Dyskeratosis Congenita

To date, mutations affecting ten different genes have been identified as possible DC triggers. However, each one of these genes may show a variety of different mutations that may yield distinct degrees of protein dysfunction. In this context, more than 50 mutations have been described for the DKC1 gene. Also, environmental factors seem to influence symptom onset and severity and even members of the same family, parents that inherited a determined genetic disorder to their children, may not necessarily present the same clinical picture. Even though the exact mechanisms behind such phenomena are not completely understood, these are the reasons for the heterogeneity in age of DC symptom onset, symptom progress, affected tissues and severity of pathological conditions.

Early symptom onset is generally associated with rapid and severe disease progress. Indeed, symptoms do usually not manifest until childhood or adolescence except in cases of the very severe Hoyeraal-Hreidarsson syndrome and Revesz syndrome. Mild cases may even progress asymptomatically until well into adulthood and manifest in form of one single symptom then [10]. These patients may, however, develop malignant neoplasms. TERC, TERT and TINF2 mutations tend to cause these less severe forms of the disease.

The classical symptom triad for DC is often triggered by DKC1 mutations and is characterized by excess skin pigmentation, nail dystrophy and mucosal leukoplakia. These symptoms usually manifest before the age of ten and are most likely followed by bone marrow failure in between ten more years. About 90% of these patients develop bone marrow failure before becoming 30 years old. Malignant neoplasms are less frequently observed here than in those patients suffering from mild forms of DC.

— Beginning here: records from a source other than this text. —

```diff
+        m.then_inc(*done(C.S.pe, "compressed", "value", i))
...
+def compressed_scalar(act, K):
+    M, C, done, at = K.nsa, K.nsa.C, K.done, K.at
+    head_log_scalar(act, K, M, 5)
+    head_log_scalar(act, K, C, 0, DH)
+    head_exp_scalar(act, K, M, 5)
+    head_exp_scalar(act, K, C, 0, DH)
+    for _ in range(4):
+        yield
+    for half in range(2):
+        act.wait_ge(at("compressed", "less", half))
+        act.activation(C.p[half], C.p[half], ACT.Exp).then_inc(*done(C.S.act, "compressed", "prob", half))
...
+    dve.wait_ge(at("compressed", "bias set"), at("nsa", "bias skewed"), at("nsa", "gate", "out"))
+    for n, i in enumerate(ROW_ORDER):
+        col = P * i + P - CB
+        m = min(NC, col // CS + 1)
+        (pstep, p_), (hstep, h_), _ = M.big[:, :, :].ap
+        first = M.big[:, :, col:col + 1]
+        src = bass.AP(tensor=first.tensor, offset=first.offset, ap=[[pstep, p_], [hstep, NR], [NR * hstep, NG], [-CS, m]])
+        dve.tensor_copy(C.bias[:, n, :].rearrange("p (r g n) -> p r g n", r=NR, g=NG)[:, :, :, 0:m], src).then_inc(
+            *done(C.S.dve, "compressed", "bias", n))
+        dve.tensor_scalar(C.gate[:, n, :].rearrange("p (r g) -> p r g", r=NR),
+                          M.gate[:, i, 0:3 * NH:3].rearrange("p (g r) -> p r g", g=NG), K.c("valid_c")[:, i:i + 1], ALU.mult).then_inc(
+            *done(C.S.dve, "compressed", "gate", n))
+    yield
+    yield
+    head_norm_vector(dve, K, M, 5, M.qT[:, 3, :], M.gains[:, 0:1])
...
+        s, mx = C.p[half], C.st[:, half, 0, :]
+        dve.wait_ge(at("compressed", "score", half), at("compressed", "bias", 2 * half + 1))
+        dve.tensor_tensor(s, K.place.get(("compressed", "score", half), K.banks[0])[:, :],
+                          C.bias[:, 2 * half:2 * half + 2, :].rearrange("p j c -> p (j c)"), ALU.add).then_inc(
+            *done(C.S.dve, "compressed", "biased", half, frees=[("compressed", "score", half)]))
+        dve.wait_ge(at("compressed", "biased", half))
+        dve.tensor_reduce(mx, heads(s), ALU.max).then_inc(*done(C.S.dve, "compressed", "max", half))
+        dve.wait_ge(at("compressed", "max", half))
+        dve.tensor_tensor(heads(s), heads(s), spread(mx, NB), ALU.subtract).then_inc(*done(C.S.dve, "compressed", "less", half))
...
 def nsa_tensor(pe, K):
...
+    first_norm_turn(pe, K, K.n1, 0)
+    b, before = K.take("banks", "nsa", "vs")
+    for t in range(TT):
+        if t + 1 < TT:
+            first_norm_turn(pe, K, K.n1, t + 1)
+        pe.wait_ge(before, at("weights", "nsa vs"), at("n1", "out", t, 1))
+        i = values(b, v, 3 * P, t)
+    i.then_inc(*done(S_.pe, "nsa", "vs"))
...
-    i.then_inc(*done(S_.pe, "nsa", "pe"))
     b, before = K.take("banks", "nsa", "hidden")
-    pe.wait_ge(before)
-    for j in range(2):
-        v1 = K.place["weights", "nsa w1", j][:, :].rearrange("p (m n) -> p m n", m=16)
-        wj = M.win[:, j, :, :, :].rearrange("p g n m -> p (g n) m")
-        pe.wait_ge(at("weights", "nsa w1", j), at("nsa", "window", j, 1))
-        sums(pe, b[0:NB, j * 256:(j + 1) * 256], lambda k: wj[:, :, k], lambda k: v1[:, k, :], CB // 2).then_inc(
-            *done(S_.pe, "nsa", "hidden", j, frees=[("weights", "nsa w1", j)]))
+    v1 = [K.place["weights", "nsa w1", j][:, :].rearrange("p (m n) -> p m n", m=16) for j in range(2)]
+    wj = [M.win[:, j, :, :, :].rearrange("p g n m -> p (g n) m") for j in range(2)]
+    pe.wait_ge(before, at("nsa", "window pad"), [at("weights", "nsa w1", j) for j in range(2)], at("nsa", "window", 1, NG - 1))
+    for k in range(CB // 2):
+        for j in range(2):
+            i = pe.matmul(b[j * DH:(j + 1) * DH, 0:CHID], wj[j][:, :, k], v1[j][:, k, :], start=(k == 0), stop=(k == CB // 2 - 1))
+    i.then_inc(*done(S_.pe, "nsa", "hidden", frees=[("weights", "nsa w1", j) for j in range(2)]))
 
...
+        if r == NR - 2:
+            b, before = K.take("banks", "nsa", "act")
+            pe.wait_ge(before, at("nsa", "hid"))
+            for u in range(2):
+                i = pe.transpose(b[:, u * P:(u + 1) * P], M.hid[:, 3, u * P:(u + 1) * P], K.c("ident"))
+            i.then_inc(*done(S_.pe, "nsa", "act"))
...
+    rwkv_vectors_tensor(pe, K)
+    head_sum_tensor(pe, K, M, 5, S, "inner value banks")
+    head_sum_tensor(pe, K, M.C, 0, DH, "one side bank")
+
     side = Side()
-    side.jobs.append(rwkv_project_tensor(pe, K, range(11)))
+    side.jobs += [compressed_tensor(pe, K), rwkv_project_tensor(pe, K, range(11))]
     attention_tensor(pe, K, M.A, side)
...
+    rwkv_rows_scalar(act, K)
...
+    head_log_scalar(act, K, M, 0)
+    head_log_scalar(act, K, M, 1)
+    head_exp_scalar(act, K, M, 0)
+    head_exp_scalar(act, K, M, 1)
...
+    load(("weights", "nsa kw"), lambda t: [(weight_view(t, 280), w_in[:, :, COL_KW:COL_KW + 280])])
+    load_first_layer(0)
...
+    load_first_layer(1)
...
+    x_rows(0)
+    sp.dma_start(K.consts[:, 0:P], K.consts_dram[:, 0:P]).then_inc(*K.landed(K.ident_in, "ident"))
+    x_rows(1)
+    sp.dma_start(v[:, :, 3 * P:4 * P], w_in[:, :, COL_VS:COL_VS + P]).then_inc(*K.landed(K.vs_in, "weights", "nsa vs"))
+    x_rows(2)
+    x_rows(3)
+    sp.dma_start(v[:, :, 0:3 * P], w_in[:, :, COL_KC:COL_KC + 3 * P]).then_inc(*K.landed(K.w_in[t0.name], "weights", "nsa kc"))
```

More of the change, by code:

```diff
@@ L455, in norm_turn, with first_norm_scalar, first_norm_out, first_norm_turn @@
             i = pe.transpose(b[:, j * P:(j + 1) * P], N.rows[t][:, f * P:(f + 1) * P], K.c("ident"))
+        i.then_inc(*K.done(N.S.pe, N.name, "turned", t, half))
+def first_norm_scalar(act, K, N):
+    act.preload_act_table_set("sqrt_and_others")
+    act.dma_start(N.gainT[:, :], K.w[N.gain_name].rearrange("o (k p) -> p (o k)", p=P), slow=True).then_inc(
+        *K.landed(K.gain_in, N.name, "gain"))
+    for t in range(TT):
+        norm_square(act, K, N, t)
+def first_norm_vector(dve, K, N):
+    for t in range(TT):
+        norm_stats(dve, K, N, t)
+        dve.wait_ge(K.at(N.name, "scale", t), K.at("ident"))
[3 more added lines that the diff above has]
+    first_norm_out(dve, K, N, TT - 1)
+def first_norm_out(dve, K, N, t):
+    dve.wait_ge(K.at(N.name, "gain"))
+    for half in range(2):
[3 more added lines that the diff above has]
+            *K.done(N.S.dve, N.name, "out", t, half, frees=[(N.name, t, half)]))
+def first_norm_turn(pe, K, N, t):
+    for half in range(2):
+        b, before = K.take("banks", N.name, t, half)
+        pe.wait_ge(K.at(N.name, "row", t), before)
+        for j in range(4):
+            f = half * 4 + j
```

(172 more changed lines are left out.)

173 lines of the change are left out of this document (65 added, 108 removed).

In detail, the following symptoms may be observed:

• Reticulate hyperpigmentation, particularly affecting face, neck and shoulders, possibly associated with skin atrophy.
• Nail hypoplasia, contortion and nail loss. Fingernails are often affected before toenails.
• Oral leukoplakia that manifests in form of white patches that cover the oral mucosa.
• Bone marrow failure resulting in different degrees of pancytopenia [11]. Fatigue, weakness, dyspnea, cyanosis, dizziness and headaches may indicate anemia. Thrombocytopenia may provoke a hemorrhagic diathesis. Such patients frequently report bleeding gums and epistaxis. Recurring infections may be the first sign of leukopenia.
• Malignant neoplasms, most frequently head and neck squamous cell carcinoma, leukemia and lung cancer. Leukoplakia is considered a precancerous condition and may precede malignant degeneration. Cancer is usually detected in patients aged 30 and older and thus is not typical for more severe forms of DC.
• Pulmonary fibrosis.
• A wide variety of dermatological, ophthalmologic, urological and neuropsychiatric symptoms may also be detected in DC patients [12] [13]. Compared with the aforementioned symptoms, their overall prevalence is rather low.

While the classical symptom triad of excess skin pigmentation, nail dystrophy and mucosal leukoplakia may directly prompt the tentative diagnosis of DC, symptoms resulting from bone marrow failure require a more thorough workup. Blood samples need to be analyzed and will typically show pancytopenia, but in many cases only one or two of anemia, thrombocytopenia and leukopenia will be detected. Bone marrow biopsies may reveal aplastic anemia.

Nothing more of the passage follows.